Two different temperature determination methods were used. In the so-called correlation automated rotational fitting (CARF), a normalized cross correlation between the post-processed experimental excitation spectra and the temperature dependent simulated excitation spectra from a database generated using the spectrum simulation program COESC takes place. Each pixel is assigned the temperature for whose corresponding simulated spectrum the highest correlation value is obtained.

However, it turned out to be extremely difficult to capture the intensity peaks of the individual transitions under the unfavorable measurement conditions as in the free-stream of the PWT with CO-TAPLIF. Therefore, the CARF algorithm exhibited only moderate uniqueness in temperature correlation for signals with low SNR. In contrast, however, the experimental spectra accurately reproduced the average trend of increasing signal intensity with increasing wavelength for excitation in the B–X(0,0) vibrational band. Therefore, in the polynomial regression correlation (PRC) method developed in this work, the simulated spectra are reduced to their trend of increasing intensity with increasing wavelength by a polynomial least squares regression. With a polynomial degree of 15, only the trend of the spectrum, but not the individual peaks, is mapped and, accordingly, a more distinct temperature correlation was achieved for signals with low SNR.
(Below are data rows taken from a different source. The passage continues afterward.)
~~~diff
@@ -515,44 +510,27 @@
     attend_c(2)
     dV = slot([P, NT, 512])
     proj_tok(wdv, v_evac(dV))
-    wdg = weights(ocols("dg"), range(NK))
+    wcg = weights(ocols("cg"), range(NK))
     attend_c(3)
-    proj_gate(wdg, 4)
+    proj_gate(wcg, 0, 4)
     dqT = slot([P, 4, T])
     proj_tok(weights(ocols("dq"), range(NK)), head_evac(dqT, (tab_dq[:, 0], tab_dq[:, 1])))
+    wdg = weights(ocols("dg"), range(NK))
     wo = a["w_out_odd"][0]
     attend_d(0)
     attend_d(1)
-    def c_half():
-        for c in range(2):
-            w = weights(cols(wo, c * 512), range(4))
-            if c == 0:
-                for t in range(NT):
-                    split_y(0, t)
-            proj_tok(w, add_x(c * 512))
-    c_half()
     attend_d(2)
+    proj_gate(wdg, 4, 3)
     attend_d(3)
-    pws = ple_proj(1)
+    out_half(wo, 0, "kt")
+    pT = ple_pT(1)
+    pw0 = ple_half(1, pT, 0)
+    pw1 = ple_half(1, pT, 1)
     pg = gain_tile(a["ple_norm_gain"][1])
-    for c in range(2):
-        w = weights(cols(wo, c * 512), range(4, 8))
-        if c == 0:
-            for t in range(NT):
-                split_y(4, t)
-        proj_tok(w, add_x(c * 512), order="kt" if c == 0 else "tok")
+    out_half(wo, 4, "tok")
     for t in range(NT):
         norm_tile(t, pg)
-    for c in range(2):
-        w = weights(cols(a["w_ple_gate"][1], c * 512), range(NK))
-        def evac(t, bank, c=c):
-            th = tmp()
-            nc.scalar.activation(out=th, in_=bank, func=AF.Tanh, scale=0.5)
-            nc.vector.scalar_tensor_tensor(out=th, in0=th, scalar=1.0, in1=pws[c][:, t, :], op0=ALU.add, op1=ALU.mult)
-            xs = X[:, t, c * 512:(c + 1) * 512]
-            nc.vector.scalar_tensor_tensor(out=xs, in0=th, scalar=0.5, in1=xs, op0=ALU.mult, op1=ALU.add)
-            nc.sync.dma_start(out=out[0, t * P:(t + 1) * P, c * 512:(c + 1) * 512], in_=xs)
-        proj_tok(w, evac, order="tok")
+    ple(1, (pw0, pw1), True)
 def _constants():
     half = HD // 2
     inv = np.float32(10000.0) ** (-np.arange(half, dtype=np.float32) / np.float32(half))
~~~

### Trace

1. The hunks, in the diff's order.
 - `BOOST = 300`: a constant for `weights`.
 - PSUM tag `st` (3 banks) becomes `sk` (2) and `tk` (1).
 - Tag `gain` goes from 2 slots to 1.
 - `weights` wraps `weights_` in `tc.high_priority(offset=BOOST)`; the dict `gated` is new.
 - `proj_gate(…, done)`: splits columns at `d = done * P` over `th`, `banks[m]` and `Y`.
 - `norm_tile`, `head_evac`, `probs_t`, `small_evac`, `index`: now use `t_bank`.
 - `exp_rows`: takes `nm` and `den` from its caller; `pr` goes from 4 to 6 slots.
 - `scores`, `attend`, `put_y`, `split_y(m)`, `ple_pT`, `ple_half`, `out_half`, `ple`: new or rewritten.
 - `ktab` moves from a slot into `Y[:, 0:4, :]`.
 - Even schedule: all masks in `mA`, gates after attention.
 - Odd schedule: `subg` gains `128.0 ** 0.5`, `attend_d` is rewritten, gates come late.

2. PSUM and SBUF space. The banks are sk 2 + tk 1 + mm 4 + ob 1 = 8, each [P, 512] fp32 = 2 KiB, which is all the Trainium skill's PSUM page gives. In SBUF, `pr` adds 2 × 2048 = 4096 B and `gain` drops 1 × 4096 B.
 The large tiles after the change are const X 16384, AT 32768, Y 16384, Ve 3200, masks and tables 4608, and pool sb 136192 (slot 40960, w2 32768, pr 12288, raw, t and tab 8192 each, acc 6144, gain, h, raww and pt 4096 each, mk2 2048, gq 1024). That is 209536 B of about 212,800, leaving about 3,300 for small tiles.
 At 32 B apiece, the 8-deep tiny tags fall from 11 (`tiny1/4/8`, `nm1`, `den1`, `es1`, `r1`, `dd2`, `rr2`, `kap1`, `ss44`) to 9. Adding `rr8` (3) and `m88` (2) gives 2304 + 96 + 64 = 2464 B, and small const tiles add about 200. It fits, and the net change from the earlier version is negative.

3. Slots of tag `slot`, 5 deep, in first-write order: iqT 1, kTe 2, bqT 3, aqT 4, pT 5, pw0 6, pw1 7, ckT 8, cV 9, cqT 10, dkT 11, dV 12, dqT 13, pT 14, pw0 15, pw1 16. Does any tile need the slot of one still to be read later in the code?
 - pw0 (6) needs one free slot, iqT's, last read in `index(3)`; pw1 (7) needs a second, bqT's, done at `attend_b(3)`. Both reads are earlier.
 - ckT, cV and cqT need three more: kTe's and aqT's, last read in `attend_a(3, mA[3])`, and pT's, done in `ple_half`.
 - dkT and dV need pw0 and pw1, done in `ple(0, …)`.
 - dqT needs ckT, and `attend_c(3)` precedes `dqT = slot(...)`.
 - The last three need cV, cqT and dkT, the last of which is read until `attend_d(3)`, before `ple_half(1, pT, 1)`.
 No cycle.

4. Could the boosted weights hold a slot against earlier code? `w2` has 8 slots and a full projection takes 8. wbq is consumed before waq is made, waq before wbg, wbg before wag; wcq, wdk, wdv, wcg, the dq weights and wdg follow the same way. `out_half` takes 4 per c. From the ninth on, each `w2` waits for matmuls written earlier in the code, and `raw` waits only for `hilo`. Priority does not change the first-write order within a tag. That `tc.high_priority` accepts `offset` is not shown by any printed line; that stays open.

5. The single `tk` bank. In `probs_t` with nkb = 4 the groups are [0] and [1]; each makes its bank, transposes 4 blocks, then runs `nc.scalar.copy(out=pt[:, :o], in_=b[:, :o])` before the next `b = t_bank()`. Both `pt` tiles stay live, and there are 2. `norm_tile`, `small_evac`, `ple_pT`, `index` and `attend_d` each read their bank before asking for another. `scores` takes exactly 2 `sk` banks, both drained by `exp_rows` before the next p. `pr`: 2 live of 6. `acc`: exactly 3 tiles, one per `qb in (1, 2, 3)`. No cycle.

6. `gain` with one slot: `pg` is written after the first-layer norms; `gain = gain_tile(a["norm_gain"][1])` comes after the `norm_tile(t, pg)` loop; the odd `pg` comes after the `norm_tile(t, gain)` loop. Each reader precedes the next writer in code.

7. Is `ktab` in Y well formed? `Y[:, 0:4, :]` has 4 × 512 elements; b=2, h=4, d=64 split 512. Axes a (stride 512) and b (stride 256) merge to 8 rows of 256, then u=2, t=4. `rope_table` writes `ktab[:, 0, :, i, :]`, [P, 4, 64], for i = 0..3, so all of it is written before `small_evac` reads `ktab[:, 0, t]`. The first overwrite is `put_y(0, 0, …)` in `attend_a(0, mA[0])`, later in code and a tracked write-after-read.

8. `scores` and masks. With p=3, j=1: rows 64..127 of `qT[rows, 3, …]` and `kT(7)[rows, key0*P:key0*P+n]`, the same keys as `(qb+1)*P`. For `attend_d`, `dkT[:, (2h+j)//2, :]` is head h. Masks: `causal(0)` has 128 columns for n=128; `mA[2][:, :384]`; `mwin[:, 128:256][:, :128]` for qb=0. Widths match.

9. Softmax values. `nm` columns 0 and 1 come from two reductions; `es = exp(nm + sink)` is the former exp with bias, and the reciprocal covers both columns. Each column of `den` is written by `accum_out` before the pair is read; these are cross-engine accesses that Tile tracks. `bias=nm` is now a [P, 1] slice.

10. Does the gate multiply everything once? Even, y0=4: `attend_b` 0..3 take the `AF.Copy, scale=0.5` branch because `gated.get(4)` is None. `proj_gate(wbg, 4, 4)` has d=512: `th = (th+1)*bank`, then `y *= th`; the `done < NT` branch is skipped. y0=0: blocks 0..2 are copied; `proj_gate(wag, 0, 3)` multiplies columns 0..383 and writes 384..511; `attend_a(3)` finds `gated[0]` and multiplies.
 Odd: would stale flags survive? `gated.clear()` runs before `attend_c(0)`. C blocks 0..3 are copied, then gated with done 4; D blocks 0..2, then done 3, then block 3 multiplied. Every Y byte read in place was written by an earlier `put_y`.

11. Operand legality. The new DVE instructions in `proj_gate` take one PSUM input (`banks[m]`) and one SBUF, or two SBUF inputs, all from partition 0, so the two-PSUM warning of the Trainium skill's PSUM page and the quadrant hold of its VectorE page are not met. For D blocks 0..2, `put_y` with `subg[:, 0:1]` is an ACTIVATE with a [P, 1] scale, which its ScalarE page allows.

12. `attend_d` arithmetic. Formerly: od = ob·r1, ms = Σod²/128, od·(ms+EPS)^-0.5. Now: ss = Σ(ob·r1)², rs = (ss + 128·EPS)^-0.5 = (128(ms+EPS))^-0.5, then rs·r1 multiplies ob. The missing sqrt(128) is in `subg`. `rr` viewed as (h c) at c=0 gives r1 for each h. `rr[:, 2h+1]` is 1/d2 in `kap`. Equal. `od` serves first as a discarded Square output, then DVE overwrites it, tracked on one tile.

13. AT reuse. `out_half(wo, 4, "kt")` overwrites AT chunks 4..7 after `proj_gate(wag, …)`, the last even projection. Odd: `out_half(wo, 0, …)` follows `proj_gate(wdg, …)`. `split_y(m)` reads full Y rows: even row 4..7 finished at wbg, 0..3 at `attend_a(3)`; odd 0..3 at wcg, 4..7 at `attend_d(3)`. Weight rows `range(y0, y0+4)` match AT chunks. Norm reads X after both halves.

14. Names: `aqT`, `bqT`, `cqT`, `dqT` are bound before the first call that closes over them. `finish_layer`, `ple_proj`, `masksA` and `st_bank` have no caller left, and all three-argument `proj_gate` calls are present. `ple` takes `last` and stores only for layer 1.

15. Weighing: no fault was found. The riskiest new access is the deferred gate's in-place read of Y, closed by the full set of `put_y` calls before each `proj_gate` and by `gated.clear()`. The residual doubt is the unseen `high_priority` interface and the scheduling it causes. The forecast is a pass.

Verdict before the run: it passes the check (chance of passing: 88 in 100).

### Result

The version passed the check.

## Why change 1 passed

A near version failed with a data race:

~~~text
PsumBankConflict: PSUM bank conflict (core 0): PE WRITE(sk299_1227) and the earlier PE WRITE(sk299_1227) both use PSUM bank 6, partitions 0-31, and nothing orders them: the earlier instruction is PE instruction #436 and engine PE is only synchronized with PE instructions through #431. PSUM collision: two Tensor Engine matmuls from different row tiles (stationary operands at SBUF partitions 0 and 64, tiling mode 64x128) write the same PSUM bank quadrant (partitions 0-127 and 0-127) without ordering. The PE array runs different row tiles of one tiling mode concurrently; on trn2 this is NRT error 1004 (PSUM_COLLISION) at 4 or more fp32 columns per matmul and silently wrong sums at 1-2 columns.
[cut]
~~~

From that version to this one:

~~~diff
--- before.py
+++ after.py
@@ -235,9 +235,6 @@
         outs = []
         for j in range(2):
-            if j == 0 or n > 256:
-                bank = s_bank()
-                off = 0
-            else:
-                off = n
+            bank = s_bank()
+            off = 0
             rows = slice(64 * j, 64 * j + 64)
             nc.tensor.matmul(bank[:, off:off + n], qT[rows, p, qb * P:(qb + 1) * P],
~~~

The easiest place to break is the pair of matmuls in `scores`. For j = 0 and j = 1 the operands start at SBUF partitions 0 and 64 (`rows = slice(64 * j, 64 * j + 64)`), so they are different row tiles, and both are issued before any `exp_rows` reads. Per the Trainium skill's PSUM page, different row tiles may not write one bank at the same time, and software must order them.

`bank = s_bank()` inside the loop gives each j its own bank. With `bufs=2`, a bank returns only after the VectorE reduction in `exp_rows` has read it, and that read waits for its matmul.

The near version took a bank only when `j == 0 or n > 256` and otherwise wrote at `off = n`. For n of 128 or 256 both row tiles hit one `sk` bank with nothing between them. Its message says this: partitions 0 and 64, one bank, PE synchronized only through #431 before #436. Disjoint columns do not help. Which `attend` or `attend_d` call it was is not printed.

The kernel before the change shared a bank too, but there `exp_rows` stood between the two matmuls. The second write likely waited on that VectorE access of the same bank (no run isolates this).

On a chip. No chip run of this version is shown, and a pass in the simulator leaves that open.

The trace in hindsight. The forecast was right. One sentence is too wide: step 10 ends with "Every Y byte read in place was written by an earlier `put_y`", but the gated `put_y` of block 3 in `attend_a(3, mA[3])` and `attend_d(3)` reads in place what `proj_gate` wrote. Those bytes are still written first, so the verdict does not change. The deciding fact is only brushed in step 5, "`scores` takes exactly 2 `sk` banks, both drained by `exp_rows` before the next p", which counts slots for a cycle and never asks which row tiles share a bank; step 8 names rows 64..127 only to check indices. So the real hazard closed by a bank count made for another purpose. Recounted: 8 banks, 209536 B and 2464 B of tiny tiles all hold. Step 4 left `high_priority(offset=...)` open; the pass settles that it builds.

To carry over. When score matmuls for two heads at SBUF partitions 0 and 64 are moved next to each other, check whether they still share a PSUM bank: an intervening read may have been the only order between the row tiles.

One-dimensional temperature measurements were performed using CO-TALIF in the free-stream of the PWT for three conditions in the medium- to high-enthalpy range (\({5.0}\, \hbox {MJ}/\hbox {kg}\) to \({10.5}\, \hbox {MJ}/\hbox {kg}\)), respectively. In order to define optimal experimental parameters for the following CO- TAPLIF measurements in the free-stream and to establish the data reduction, two-dimensional measurements were then carried out in a steadystate test chamber at room temperature. Finally, CO-TAPLIF temperature measurements were performed in a medium- to high-enthalpy free-stream of the PWT at stagnation enthalpies of \({4.5}\, \hbox {MJ}/\hbox {kg}\) and \({9.0}\, \hbox {MJ}/\hbox {kg}\).

The results of the one- and two-dimensional temperature measurements provided plausible results concerning both the values and the course in radial and axial direction, the latter being, to the authors’ knowledge, the first two-dimensional temperature measurements under such experimental conditions using CO-TALIF.

The experience gained from this study is currently being applied to investigate a newly developed magnetic nozzle plasma thruster at the Institut für Thermodynamik. A similar laser setup, combined with light sheet optic, is used here to measure atom and ion temperatures.

To realize a more accurate temperature determination at the PWT with higher spatial resolution also for the planar measurements, the focus will primarily be on a further optimization of the SNR, for which initial investigations have already been carried out as part of this work and which will be continued in future studies.